> ASSIGNMENT
Once the line containing "of 15.00 us |" is found in the entries below, reproduce it and every line after it, stopping at and including the line containing "### One profiled run, no edit"; reproduce nothing else, and keep each line exact.

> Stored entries
-.-.-
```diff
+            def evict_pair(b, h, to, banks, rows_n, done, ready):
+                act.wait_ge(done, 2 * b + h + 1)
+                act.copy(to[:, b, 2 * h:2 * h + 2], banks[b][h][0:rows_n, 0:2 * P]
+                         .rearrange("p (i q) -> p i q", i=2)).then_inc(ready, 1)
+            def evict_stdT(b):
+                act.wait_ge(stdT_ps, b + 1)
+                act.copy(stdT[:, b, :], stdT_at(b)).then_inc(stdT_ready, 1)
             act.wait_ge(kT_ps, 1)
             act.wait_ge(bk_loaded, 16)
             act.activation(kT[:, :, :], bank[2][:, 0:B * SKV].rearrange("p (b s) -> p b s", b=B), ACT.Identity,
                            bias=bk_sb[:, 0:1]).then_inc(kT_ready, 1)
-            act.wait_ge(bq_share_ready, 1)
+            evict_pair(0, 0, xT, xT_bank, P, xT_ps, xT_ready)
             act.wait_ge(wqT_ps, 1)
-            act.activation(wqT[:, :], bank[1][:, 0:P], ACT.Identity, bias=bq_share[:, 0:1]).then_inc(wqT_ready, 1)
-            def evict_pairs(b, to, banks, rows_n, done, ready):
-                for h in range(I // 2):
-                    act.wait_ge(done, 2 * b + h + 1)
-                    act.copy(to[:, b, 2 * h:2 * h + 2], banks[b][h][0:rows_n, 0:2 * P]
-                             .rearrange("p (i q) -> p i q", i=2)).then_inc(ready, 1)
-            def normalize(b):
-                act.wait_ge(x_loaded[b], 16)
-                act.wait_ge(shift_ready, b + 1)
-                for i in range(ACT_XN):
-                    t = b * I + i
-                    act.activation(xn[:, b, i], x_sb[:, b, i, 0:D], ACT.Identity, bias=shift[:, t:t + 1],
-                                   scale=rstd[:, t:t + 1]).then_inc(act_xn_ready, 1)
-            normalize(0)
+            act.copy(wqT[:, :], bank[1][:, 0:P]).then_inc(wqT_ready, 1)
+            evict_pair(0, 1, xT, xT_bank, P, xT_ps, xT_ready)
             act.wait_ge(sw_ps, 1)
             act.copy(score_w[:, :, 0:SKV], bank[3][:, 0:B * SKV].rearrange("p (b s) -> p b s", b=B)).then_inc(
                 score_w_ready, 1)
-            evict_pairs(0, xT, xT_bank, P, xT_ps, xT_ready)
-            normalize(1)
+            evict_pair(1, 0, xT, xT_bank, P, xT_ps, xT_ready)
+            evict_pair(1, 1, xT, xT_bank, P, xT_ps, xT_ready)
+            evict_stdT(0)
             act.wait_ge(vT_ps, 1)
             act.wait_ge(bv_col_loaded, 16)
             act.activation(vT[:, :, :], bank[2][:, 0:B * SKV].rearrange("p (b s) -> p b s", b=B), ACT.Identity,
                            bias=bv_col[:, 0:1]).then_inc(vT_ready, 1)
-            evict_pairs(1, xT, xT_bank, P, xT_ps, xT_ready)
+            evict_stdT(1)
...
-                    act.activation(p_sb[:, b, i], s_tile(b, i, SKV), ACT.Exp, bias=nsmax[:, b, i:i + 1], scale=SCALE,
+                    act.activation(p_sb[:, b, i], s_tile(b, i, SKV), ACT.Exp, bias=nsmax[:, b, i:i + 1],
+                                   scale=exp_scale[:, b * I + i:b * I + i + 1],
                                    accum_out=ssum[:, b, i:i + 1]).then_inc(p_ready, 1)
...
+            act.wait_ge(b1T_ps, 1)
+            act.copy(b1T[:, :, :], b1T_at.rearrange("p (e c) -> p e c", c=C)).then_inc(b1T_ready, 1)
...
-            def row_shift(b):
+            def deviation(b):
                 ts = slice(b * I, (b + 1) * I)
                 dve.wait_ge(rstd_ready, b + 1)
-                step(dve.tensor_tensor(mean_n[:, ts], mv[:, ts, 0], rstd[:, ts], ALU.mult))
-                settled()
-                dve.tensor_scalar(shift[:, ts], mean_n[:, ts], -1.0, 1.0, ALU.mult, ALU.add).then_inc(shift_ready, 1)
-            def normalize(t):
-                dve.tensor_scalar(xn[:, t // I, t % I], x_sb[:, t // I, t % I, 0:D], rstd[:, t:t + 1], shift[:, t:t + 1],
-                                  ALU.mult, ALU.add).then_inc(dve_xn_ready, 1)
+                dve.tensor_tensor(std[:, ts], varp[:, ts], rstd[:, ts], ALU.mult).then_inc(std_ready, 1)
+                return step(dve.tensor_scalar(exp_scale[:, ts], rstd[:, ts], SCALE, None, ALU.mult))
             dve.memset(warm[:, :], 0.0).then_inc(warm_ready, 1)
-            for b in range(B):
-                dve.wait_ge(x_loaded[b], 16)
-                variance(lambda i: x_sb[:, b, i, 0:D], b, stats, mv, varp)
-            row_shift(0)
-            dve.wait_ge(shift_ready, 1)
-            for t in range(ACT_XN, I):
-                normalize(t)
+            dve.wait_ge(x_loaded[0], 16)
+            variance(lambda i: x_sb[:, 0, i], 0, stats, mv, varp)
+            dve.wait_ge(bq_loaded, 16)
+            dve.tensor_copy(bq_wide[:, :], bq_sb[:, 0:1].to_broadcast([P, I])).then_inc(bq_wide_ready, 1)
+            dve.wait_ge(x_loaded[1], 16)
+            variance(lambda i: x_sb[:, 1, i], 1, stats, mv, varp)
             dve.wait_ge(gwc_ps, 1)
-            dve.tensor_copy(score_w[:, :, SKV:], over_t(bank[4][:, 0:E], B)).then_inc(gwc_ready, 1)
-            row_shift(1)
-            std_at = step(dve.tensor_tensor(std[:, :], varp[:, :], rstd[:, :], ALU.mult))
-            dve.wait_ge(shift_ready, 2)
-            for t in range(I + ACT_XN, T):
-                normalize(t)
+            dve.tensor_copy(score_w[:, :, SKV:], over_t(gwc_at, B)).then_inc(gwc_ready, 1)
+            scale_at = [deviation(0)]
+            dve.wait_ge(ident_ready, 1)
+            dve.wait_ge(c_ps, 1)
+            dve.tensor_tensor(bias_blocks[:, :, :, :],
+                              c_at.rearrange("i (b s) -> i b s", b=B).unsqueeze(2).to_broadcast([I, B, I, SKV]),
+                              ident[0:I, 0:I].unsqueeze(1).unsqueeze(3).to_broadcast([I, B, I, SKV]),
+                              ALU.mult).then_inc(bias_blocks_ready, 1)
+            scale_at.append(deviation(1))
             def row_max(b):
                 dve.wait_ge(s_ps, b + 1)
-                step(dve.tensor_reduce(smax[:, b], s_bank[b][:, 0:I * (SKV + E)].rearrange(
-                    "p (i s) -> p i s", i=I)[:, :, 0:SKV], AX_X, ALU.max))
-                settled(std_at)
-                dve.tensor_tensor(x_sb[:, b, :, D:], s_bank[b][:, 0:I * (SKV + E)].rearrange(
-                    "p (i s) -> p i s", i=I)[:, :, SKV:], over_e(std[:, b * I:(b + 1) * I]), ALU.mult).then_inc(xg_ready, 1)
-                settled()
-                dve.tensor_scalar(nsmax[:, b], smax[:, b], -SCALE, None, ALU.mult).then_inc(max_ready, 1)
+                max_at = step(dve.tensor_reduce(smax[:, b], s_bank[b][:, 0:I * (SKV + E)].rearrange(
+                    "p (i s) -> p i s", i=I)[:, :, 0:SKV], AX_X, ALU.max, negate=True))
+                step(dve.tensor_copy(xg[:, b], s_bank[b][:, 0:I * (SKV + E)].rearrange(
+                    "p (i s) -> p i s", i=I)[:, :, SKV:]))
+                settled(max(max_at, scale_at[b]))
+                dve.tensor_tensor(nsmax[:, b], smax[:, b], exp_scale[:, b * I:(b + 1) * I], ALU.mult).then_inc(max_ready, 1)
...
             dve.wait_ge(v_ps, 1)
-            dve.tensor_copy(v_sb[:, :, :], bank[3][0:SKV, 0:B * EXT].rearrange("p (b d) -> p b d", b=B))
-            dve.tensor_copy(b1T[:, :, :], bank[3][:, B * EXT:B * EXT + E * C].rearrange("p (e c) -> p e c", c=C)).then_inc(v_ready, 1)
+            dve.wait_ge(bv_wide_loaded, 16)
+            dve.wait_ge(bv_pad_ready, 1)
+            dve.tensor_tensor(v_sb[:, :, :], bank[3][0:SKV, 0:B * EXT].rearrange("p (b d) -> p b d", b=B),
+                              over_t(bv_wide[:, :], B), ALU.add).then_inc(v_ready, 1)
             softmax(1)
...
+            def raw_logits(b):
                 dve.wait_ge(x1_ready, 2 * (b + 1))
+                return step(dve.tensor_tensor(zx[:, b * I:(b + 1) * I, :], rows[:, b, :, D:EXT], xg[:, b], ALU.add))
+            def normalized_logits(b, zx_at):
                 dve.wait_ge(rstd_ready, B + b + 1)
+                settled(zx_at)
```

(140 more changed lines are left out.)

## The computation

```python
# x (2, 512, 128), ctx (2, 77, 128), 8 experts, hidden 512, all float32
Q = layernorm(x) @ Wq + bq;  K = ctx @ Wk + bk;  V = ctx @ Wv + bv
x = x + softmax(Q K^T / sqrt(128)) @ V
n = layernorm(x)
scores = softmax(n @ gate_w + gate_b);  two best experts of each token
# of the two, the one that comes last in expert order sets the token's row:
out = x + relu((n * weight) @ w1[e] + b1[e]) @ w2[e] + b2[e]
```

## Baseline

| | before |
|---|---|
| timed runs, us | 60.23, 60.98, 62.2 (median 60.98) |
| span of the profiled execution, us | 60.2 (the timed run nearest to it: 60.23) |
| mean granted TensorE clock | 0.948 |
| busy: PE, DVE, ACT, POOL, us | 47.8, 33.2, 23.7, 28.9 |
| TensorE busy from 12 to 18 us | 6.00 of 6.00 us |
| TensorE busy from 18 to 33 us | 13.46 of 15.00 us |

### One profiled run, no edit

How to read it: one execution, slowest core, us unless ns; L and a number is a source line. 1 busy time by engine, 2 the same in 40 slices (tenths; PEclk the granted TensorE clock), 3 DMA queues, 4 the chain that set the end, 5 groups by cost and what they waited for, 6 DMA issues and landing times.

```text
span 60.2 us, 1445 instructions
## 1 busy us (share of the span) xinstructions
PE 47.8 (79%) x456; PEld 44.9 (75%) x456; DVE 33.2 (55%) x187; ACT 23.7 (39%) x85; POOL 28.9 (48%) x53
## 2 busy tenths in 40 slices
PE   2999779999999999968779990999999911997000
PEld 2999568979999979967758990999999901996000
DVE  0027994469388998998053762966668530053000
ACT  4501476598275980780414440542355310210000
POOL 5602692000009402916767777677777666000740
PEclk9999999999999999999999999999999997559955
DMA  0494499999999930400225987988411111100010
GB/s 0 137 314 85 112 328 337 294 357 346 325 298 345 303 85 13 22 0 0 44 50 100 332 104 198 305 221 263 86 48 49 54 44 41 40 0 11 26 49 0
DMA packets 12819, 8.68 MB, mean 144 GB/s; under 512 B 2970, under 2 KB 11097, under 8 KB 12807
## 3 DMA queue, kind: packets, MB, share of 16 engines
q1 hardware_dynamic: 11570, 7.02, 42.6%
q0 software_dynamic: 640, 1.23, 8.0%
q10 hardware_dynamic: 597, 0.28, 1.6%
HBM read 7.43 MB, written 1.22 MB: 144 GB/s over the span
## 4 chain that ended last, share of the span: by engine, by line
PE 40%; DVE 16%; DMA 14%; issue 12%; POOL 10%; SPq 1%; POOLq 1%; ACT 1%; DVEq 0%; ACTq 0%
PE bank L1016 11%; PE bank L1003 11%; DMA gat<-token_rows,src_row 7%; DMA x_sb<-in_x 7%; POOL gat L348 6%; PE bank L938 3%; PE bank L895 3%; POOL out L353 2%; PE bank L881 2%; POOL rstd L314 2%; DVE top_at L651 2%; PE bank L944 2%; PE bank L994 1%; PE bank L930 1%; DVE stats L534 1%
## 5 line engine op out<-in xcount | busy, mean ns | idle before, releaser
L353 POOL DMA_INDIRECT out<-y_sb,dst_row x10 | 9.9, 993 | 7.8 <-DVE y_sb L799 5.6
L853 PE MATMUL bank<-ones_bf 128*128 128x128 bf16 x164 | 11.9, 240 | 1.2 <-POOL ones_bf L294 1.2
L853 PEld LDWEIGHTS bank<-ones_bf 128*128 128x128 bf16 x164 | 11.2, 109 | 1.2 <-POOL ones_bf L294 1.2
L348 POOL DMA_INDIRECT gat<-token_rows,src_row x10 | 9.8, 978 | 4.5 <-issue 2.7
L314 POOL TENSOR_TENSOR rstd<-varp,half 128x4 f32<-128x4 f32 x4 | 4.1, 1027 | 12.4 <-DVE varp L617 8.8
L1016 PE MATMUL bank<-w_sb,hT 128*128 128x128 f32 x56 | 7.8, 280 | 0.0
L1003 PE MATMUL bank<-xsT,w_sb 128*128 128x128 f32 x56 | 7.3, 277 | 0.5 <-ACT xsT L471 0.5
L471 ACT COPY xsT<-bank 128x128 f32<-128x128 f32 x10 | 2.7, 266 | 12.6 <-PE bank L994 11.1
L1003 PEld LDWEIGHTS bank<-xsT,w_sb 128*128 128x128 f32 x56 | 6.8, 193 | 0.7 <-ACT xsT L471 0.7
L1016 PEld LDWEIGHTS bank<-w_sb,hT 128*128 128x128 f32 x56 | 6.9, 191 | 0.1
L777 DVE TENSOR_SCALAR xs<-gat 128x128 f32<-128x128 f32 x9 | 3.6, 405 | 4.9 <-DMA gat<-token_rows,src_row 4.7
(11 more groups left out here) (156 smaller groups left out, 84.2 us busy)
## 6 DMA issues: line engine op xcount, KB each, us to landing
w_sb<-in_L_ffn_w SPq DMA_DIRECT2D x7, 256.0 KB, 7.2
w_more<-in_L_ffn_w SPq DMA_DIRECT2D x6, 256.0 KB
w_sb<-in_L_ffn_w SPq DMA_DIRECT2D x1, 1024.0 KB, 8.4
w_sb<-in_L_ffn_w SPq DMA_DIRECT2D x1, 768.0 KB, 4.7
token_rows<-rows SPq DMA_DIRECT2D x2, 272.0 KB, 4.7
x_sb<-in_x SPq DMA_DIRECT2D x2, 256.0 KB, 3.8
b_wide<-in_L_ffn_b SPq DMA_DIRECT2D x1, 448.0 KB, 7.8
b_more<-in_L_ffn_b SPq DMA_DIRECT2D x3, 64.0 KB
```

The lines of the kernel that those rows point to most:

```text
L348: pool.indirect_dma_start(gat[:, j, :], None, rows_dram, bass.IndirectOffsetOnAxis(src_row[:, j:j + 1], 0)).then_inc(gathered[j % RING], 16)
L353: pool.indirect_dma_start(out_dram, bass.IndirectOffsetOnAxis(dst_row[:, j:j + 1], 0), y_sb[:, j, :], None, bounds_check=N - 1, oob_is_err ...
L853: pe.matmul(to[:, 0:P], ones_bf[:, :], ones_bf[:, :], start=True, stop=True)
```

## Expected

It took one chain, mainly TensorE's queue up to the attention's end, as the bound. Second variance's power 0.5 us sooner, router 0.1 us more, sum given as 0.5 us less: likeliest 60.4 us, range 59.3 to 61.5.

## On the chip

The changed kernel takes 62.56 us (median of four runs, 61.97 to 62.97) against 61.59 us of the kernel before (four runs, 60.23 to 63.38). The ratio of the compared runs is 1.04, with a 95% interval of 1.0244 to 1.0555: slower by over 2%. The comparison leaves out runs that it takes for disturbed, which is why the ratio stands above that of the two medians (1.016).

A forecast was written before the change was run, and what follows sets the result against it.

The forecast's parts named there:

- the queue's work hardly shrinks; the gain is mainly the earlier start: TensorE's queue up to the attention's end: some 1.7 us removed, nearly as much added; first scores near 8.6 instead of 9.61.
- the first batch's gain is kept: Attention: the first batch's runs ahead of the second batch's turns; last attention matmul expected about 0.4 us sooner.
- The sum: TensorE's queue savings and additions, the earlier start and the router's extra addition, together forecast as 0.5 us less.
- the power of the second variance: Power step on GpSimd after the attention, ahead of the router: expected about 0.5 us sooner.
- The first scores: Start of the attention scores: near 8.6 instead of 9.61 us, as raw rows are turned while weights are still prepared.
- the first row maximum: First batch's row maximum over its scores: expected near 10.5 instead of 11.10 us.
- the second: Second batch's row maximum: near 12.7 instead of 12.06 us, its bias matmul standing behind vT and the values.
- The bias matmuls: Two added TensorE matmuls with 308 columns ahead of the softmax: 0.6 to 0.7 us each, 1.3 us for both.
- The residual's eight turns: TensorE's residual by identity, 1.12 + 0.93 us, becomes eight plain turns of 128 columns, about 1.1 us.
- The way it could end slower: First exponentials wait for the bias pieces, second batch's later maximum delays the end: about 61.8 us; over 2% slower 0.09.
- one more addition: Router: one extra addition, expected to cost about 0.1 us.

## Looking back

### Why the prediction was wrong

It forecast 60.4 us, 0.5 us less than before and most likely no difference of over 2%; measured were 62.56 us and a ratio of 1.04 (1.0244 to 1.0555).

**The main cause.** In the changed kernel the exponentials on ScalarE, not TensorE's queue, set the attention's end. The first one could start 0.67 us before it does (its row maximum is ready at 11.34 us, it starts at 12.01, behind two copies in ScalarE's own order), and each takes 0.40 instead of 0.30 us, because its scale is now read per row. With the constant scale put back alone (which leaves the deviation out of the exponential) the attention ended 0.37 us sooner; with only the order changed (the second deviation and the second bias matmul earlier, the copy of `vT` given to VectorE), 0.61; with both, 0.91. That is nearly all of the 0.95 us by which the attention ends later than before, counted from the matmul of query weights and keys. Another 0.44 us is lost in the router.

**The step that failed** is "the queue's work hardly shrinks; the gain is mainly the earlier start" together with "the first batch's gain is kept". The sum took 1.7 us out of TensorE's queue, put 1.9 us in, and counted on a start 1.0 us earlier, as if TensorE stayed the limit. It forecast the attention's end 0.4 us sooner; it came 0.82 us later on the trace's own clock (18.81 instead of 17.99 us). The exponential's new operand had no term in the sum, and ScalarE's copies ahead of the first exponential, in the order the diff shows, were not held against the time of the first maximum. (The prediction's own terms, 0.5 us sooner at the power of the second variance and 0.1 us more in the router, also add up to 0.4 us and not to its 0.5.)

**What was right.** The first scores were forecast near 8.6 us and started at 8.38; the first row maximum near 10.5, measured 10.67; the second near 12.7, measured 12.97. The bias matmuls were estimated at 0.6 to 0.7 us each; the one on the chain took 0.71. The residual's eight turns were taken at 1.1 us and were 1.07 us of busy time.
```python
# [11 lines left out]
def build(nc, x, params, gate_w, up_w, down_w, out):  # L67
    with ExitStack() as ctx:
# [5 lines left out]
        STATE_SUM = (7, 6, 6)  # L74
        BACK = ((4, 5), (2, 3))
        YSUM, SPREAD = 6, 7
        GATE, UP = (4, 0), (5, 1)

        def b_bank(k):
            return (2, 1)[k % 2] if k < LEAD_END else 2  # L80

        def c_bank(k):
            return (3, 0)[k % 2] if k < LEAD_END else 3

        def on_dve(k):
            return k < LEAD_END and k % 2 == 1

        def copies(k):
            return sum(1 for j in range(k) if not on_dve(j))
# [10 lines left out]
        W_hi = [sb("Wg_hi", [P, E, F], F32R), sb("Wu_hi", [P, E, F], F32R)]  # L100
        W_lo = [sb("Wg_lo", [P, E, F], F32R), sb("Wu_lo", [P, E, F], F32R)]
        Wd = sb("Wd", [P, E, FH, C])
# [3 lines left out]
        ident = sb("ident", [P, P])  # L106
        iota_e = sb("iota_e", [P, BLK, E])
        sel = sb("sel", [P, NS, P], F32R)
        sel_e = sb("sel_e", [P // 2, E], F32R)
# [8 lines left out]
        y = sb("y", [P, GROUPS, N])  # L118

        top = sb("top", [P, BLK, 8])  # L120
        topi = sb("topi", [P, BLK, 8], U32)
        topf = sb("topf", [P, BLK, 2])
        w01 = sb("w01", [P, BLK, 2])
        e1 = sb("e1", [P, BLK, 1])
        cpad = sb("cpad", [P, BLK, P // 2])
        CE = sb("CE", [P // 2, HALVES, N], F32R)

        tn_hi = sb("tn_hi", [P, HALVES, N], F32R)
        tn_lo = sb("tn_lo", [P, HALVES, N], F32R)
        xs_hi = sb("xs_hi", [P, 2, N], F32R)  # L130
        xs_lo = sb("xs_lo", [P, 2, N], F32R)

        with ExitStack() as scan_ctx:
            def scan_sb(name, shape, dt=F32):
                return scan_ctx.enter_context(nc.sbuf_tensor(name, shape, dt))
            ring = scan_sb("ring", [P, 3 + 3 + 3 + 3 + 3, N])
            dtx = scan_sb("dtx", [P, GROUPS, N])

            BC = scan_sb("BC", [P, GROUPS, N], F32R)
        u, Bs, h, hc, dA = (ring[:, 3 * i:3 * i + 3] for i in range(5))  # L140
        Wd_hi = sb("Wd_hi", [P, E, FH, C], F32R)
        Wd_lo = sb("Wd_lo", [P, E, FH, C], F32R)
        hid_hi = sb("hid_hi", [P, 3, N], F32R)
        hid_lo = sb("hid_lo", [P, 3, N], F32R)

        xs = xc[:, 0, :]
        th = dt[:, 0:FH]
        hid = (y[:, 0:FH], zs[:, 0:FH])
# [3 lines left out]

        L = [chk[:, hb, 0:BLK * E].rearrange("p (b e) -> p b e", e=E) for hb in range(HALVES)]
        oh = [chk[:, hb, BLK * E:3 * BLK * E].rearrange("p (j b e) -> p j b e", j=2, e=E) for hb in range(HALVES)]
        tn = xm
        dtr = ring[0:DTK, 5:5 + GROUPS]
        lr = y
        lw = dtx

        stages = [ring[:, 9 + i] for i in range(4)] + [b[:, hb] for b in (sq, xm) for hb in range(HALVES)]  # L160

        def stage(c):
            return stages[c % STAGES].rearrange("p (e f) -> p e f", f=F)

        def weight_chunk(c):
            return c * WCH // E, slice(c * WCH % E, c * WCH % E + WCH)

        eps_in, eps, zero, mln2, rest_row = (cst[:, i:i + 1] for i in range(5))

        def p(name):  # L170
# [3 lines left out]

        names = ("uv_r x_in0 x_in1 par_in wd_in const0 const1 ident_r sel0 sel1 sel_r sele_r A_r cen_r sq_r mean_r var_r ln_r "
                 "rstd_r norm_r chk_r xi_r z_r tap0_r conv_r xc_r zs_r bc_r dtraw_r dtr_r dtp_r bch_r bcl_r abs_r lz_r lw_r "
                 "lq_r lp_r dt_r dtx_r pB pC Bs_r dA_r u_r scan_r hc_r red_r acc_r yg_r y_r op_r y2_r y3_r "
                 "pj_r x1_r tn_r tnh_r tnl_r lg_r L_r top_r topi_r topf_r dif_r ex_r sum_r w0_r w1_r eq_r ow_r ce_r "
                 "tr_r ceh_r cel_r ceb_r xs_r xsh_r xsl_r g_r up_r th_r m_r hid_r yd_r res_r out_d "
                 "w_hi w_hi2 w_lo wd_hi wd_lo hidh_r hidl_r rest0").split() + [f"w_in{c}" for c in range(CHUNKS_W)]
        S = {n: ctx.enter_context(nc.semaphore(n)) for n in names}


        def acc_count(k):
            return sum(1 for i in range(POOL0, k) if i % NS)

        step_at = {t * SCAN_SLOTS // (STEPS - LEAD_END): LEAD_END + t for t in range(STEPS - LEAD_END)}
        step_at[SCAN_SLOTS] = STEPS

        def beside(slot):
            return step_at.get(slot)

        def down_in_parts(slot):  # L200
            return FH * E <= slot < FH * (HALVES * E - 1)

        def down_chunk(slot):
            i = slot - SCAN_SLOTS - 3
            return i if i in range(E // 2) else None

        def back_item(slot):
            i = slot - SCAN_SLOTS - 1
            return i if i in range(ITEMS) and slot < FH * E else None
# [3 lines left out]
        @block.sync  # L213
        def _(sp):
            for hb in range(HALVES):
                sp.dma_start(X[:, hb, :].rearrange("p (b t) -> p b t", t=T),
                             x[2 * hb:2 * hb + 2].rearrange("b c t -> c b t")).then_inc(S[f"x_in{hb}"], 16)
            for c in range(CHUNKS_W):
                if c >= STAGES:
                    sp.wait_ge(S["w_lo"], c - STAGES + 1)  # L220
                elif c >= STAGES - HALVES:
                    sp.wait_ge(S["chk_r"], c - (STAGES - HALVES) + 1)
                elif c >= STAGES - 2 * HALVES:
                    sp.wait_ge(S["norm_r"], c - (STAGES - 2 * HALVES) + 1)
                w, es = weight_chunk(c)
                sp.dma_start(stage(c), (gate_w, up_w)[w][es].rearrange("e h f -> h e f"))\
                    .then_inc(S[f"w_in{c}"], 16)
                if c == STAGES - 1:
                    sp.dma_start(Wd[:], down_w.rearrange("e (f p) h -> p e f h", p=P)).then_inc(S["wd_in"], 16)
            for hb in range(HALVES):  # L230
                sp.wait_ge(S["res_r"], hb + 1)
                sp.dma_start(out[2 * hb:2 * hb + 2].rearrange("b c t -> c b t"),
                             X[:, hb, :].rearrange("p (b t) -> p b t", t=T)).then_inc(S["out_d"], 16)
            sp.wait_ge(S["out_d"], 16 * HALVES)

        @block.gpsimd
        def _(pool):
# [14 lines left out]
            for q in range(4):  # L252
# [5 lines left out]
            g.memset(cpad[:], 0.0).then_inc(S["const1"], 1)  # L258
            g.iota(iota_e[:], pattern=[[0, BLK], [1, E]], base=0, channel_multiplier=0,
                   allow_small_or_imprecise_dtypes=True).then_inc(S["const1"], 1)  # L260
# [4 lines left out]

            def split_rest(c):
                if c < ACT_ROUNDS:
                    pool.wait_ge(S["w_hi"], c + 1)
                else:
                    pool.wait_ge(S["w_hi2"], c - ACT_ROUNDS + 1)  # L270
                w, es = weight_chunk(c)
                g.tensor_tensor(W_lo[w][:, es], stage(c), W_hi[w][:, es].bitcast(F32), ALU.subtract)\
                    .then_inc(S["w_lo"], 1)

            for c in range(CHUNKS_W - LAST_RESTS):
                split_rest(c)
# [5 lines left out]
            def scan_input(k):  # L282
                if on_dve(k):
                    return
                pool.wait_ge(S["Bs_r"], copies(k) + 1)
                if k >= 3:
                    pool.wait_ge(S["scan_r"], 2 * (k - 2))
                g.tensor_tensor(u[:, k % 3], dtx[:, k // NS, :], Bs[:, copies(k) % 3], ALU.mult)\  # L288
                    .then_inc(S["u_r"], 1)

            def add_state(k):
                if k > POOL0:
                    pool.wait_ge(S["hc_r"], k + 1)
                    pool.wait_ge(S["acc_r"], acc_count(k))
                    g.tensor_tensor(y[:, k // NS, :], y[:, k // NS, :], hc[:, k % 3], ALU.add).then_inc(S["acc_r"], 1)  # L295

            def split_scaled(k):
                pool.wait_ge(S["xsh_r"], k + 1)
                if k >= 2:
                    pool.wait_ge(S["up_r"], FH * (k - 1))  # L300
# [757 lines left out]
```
-.-.-
> TASK RESULT
| TensorE busy from 18 to 33 us | 13.46 of 15.00 us |

### One profiled run, no edit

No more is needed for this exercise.